## REQUIRED WORK:
Please report each line of the data below that contains "blocks".
##############################
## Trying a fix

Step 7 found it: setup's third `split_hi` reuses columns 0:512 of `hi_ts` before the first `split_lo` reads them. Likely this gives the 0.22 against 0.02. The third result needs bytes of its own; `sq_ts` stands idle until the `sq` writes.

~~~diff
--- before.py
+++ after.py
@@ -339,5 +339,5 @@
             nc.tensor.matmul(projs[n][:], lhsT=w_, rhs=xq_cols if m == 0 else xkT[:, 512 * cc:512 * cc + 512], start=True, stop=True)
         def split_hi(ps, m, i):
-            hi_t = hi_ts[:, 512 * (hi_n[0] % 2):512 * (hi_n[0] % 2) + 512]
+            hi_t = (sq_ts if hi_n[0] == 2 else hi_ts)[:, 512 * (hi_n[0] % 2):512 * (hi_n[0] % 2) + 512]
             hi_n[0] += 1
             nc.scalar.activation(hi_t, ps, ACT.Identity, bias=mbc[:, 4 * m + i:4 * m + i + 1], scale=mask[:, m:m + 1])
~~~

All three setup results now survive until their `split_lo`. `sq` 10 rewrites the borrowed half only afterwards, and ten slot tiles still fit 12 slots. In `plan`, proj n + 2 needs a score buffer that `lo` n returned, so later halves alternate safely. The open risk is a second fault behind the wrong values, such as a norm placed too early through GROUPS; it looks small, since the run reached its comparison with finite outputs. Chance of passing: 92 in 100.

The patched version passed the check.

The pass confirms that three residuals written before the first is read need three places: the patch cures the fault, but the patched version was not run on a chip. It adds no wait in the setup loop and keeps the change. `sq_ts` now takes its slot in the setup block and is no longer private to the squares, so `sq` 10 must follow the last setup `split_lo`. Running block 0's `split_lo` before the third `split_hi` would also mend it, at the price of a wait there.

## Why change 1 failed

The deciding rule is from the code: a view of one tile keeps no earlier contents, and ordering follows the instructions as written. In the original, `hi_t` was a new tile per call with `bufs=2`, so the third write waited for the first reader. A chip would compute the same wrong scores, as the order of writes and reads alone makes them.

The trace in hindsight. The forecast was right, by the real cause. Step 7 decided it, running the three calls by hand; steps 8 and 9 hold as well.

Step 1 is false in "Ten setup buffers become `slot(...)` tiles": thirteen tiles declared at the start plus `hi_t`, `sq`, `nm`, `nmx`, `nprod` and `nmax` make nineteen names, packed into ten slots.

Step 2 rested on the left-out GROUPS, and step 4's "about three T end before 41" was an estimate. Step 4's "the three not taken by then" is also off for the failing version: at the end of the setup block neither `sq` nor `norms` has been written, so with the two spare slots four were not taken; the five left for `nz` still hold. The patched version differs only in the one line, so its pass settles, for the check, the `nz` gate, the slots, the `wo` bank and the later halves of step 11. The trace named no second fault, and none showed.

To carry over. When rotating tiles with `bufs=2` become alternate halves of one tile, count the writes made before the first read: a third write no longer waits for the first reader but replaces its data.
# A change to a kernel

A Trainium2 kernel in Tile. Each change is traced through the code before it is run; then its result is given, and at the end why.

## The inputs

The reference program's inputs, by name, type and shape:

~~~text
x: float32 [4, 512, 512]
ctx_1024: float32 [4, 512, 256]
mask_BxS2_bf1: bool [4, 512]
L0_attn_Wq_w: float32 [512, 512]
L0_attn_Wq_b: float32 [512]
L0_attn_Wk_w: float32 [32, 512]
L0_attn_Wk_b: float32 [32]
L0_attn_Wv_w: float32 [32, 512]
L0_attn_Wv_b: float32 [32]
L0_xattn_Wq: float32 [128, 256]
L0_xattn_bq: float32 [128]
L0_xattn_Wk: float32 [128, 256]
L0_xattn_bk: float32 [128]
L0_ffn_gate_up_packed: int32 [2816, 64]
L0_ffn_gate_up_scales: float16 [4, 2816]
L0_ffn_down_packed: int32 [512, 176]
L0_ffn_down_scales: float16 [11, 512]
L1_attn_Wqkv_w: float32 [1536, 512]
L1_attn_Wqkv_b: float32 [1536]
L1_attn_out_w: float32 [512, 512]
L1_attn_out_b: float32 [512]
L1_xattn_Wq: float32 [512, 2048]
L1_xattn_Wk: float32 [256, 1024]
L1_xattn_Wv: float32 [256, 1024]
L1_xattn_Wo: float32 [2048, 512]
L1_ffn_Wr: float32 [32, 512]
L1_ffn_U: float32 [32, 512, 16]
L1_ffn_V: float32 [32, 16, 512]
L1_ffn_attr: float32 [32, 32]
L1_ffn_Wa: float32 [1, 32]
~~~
##############################
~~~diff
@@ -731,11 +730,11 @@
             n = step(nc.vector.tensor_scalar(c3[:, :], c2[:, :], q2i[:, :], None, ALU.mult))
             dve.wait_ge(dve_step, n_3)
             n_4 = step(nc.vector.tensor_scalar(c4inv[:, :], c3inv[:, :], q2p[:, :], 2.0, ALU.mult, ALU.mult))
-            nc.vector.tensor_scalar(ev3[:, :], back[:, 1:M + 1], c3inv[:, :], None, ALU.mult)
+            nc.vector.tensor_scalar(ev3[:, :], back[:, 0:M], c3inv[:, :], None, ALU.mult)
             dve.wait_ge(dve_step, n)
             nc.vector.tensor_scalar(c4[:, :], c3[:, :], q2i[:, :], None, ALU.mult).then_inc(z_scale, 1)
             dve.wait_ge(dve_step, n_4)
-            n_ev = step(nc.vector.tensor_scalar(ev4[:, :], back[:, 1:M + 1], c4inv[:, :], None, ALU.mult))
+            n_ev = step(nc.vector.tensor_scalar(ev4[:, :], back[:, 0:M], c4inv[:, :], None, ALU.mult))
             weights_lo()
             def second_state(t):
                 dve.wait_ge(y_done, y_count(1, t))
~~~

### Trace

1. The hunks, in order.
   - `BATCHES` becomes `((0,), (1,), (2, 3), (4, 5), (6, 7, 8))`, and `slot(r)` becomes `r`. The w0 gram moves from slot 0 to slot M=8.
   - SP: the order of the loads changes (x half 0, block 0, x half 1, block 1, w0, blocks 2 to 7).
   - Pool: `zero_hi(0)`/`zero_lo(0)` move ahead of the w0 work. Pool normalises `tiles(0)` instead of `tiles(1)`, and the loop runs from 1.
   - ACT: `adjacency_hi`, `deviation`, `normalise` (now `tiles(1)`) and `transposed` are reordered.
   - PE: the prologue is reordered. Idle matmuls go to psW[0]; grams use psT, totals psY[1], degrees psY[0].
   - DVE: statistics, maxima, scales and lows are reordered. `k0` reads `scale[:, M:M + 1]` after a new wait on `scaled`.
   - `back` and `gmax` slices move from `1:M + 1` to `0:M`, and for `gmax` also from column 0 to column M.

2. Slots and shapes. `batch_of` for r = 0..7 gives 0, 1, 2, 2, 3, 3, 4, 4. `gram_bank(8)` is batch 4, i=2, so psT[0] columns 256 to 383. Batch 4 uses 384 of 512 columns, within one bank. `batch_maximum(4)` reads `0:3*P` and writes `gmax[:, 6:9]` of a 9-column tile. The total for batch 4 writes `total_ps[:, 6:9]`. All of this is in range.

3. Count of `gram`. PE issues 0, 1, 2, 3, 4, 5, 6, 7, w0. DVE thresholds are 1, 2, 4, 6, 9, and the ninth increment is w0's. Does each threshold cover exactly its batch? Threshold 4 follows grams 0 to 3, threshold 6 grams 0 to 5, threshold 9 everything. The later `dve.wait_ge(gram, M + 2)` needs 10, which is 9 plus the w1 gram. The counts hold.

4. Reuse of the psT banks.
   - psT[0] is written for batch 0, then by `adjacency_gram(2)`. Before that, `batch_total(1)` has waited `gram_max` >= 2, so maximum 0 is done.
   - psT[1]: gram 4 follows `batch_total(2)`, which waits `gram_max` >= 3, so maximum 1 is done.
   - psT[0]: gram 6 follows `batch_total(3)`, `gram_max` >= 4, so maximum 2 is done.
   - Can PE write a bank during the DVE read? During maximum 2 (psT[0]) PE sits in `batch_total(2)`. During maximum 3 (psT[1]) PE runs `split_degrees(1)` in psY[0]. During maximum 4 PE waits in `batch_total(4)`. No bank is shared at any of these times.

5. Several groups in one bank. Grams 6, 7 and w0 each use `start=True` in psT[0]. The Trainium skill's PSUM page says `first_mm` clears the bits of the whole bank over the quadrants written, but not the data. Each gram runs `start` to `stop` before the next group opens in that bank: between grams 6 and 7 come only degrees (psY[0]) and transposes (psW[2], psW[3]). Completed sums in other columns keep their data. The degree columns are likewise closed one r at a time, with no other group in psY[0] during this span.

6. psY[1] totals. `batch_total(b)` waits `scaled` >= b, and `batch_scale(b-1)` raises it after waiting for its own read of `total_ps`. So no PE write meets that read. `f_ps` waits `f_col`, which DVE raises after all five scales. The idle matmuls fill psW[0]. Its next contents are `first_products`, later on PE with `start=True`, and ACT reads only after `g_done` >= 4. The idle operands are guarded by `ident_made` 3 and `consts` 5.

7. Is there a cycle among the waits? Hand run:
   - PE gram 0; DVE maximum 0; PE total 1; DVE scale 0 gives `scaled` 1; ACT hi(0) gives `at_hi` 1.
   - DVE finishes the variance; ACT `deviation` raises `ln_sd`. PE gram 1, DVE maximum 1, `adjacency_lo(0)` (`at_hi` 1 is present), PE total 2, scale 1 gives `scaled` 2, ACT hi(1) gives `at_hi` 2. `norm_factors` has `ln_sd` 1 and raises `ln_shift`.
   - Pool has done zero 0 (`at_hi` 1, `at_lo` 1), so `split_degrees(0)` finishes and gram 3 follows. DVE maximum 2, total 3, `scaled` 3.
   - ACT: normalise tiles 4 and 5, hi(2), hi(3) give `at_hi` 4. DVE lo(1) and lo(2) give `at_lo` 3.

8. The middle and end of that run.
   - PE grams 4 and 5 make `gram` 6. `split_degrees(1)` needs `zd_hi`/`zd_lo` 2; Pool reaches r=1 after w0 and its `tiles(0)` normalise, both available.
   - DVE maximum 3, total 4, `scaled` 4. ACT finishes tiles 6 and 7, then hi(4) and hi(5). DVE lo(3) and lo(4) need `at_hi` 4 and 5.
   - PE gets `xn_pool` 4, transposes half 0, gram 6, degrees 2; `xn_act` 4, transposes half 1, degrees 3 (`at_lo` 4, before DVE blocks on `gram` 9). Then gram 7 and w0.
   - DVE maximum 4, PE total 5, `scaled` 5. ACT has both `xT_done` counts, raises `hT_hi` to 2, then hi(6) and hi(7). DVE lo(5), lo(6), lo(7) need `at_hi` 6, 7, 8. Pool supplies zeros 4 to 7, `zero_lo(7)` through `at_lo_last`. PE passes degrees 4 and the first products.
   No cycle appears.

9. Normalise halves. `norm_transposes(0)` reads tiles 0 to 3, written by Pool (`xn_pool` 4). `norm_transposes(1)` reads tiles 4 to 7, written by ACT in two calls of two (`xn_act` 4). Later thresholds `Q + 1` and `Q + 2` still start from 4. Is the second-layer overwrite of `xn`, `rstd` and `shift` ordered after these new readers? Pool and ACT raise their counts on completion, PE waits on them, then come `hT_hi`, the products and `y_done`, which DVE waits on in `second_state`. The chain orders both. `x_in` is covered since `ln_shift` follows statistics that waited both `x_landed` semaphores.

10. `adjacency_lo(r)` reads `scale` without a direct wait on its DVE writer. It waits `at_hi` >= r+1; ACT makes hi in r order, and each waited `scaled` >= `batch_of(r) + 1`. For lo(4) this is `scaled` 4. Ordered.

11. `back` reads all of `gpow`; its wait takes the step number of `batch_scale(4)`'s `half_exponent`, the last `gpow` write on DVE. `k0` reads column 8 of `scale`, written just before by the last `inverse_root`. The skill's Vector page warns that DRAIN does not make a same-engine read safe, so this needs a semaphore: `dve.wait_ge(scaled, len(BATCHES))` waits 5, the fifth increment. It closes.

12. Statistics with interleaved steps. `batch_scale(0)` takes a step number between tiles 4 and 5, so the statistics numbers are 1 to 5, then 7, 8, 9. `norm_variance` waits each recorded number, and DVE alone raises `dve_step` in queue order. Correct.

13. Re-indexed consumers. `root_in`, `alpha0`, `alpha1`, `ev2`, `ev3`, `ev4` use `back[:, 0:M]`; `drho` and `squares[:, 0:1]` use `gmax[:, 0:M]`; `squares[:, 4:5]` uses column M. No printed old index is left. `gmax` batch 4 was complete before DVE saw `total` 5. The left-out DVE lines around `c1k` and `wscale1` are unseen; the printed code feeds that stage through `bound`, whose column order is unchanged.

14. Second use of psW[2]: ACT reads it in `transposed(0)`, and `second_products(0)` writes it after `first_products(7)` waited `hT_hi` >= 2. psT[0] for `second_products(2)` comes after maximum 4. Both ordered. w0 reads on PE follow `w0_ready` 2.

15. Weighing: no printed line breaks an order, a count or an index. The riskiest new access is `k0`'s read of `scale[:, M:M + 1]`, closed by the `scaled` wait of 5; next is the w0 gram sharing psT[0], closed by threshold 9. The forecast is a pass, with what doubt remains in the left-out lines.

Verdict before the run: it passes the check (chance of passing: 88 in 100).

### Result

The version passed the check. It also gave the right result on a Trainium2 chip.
##############################
## OUTPUT OF THE TASK:
   - SP: the order of the loads changes (x half 0, block 0, x half 1, block 1, w0, blocks 2 to 7).
   - PE gets `xn_pool` 4, transposes half 0, gram 6, degrees 2; `xn_act` 4, transposes half 1, degrees 3 (`at_lo` 4, before DVE blocks on `gram` 9). Then gram 7 and w0.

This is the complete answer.